Walk me through how you would systematically diagnose a slow SQL query in production.
Start by capturing the query plan with EXPLAIN ANALYZE to find the most expensive node, then check whether estimates match actuals to spot stale statistics, look for missing indexes on filter and join columns, verify the predicates are sargable, and finally check for resource contention — locks, buffer eviction, or an overwhelmed disk.
How to think about it
Diagnosing a slow query is a structured process, not guesswork. The biggest mistake candidates make is jumping straight to “add an index” — which may be exactly the wrong answer if the problem is stale statistics, a non-sargable predicate, or lock contention. Cover these layers in order.

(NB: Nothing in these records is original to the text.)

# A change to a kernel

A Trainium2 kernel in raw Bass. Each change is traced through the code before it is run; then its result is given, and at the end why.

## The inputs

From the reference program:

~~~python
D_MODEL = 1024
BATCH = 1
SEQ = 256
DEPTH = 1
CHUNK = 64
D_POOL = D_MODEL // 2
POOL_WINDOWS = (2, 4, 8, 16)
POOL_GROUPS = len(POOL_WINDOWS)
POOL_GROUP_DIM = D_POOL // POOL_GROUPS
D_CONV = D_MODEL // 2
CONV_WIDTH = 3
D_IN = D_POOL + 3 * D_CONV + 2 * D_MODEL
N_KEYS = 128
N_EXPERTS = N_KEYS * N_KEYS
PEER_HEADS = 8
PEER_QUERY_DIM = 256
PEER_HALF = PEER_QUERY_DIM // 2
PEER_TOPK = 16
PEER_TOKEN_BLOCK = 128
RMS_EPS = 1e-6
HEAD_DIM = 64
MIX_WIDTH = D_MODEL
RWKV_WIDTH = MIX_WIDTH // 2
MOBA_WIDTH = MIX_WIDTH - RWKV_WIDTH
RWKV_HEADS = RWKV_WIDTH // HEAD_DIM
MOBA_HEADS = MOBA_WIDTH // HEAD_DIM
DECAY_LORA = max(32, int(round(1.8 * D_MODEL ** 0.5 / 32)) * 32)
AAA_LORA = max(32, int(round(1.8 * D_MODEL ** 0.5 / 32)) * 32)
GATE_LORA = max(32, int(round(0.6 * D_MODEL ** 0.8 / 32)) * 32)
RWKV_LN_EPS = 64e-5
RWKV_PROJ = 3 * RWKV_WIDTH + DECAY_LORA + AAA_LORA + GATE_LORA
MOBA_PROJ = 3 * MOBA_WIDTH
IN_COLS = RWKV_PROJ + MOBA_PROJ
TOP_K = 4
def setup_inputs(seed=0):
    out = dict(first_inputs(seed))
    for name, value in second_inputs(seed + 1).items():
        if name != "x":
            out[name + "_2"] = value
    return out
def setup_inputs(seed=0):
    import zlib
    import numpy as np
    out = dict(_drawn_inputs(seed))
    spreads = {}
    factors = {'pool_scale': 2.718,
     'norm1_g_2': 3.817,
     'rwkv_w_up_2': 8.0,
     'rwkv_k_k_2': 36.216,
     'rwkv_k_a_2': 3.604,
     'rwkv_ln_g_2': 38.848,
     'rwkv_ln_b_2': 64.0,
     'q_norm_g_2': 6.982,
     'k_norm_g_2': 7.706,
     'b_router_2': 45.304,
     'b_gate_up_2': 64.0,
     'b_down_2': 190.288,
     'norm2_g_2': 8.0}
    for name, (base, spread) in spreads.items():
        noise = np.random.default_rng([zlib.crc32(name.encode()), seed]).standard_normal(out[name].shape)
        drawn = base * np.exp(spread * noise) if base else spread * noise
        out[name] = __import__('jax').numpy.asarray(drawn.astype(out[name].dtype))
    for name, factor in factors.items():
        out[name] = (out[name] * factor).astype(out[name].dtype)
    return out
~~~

The diagnostic process at a glance
Step 1: capture the actual plan
EXPLAIN (ANALYZE, BUFFERS, FORMAT TEXT) <your slow query>;
Never use EXPLAIN alone — estimated plans can show a perfect index scan while the real execution does a ten-second sequential scan. ANALYZE runs the query and attaches actual row counts and timing to every node.

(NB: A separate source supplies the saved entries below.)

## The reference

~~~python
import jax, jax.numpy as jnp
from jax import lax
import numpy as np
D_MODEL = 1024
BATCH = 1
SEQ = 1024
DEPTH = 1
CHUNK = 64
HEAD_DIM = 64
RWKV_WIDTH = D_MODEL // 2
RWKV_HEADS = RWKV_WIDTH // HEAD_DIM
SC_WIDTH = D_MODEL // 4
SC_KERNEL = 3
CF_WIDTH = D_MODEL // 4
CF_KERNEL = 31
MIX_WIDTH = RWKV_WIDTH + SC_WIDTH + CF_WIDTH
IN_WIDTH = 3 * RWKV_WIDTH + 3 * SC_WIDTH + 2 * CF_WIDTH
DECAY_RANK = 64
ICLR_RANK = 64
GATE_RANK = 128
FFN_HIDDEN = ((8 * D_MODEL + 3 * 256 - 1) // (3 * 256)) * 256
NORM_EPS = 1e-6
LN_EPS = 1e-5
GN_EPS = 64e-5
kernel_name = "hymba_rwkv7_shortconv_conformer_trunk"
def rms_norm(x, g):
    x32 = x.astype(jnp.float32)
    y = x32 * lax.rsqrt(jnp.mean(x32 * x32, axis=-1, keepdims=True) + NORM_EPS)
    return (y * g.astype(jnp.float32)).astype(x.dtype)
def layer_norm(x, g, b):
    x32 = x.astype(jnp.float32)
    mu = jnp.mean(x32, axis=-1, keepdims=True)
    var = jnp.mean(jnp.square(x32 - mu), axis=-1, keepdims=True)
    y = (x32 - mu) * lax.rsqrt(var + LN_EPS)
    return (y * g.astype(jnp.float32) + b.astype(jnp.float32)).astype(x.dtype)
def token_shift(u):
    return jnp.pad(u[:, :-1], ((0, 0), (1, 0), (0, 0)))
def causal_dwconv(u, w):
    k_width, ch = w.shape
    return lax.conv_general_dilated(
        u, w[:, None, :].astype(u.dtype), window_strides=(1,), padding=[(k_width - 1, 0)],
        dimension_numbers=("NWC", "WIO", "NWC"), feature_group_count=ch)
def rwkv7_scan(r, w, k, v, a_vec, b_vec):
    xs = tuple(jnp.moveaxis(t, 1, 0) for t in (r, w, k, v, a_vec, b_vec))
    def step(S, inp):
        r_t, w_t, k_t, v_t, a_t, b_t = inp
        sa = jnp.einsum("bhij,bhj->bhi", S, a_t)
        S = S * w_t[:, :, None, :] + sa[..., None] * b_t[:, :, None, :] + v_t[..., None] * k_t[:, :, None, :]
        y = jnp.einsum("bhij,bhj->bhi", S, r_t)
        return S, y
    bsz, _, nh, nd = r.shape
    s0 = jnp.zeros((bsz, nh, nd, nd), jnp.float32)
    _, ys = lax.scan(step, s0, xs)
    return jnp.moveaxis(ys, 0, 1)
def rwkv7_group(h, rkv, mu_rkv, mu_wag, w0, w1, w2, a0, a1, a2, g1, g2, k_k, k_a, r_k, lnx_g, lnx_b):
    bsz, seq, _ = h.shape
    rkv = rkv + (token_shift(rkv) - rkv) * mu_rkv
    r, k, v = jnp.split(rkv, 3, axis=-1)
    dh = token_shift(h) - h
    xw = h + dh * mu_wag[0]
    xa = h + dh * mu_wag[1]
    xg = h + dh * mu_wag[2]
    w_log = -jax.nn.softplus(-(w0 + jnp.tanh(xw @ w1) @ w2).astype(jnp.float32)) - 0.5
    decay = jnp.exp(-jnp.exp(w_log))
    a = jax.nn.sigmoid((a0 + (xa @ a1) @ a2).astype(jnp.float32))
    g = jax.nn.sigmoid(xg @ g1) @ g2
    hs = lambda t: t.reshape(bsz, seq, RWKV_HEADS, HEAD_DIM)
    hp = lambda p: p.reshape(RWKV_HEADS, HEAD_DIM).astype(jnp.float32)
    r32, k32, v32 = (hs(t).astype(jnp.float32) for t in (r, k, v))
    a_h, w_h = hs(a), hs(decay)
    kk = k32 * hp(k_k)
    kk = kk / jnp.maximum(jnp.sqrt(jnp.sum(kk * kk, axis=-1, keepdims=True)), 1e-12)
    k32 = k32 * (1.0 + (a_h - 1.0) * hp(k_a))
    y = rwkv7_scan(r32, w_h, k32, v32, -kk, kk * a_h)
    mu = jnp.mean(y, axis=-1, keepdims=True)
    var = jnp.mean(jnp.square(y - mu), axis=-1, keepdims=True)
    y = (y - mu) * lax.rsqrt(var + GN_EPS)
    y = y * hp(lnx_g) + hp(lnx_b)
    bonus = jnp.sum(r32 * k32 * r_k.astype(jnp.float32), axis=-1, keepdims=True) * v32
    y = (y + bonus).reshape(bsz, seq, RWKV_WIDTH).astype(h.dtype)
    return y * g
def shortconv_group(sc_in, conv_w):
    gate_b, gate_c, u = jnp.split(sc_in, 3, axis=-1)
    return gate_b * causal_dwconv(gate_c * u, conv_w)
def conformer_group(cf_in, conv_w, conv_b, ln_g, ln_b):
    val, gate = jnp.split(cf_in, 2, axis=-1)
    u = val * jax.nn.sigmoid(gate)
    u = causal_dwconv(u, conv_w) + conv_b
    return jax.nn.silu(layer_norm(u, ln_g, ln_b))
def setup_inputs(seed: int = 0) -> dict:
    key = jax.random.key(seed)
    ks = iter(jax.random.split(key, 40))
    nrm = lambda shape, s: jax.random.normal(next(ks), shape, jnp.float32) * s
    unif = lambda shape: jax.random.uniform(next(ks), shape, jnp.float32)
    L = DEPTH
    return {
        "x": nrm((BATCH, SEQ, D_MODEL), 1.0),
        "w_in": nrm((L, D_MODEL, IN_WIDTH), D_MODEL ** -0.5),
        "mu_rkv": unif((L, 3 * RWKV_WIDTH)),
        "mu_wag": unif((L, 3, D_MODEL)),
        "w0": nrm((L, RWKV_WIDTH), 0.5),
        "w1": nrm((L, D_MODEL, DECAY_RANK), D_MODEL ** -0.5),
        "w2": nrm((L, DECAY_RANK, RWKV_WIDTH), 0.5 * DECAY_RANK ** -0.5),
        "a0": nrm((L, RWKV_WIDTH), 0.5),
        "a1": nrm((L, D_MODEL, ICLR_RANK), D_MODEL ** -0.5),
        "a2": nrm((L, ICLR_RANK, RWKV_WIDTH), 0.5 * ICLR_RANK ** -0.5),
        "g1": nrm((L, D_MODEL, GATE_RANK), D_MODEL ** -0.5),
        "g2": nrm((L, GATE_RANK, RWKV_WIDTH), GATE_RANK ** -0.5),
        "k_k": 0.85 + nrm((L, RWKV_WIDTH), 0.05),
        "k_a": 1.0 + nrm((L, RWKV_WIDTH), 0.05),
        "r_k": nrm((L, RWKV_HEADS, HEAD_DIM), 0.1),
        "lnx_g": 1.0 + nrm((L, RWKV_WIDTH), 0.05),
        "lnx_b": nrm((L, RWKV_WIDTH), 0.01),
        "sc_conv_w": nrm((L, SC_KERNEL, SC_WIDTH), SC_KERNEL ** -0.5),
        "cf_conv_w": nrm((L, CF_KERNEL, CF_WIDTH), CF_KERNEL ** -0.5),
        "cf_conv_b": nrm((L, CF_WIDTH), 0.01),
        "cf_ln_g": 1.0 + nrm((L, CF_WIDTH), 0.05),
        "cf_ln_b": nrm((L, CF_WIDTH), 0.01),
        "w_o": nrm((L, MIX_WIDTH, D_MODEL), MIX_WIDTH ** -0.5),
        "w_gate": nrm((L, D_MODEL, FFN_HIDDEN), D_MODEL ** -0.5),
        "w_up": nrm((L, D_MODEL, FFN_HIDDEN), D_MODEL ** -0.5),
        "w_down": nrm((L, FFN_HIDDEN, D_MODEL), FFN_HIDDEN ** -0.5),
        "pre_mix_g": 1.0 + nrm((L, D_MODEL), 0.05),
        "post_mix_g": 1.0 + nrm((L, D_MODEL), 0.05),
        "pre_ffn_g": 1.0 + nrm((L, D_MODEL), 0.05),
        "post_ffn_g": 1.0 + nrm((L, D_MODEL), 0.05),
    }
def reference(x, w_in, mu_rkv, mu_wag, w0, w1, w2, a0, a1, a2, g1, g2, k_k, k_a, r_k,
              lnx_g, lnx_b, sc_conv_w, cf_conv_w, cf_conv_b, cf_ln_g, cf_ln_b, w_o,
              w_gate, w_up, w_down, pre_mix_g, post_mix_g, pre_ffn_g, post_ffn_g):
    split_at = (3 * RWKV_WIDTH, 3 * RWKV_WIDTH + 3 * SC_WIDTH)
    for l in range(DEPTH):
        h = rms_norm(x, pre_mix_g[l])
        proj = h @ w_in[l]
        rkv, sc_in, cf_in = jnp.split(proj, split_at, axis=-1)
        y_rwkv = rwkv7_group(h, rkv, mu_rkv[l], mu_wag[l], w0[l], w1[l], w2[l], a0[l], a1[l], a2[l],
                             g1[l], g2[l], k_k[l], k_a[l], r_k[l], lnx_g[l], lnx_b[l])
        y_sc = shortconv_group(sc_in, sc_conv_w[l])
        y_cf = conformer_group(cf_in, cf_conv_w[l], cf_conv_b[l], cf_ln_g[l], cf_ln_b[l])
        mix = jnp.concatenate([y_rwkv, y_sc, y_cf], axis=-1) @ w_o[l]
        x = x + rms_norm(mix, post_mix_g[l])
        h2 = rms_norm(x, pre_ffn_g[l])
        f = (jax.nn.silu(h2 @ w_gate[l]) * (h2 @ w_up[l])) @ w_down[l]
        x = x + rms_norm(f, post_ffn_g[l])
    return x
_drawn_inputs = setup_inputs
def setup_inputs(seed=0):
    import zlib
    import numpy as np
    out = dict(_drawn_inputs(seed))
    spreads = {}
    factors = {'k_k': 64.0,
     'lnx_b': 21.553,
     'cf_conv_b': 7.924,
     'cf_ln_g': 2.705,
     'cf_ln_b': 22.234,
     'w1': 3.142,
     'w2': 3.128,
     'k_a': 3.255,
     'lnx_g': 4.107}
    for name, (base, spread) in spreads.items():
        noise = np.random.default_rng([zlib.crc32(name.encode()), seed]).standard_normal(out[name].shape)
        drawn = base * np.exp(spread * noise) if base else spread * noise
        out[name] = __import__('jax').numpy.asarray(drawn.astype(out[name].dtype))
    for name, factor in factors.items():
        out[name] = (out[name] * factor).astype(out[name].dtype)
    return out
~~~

Step 2: find the costliest node
Read the plan bottom-up. The innermost node with the highest actual time is your target.
| Node | What it usually means |
|---|---|
Seq Scan on a large table | Missing or unused index |
Hash Join with many Batches | Insufficient work_mem; spilling to disk |
Sort with external merge | Same — sort spilling to disk |
Nested Loop with large outer set | Row estimate far too low; wrong join algorithm |
Index Scan with high Heap Fetches | Non-covering index; many random I/O round-trips |
Step 3: check estimate accuracy
A large gap between estimated rows and actual rows means the planner chose the wrong algorithm. Fix stale statistics first, then re-examine the plan.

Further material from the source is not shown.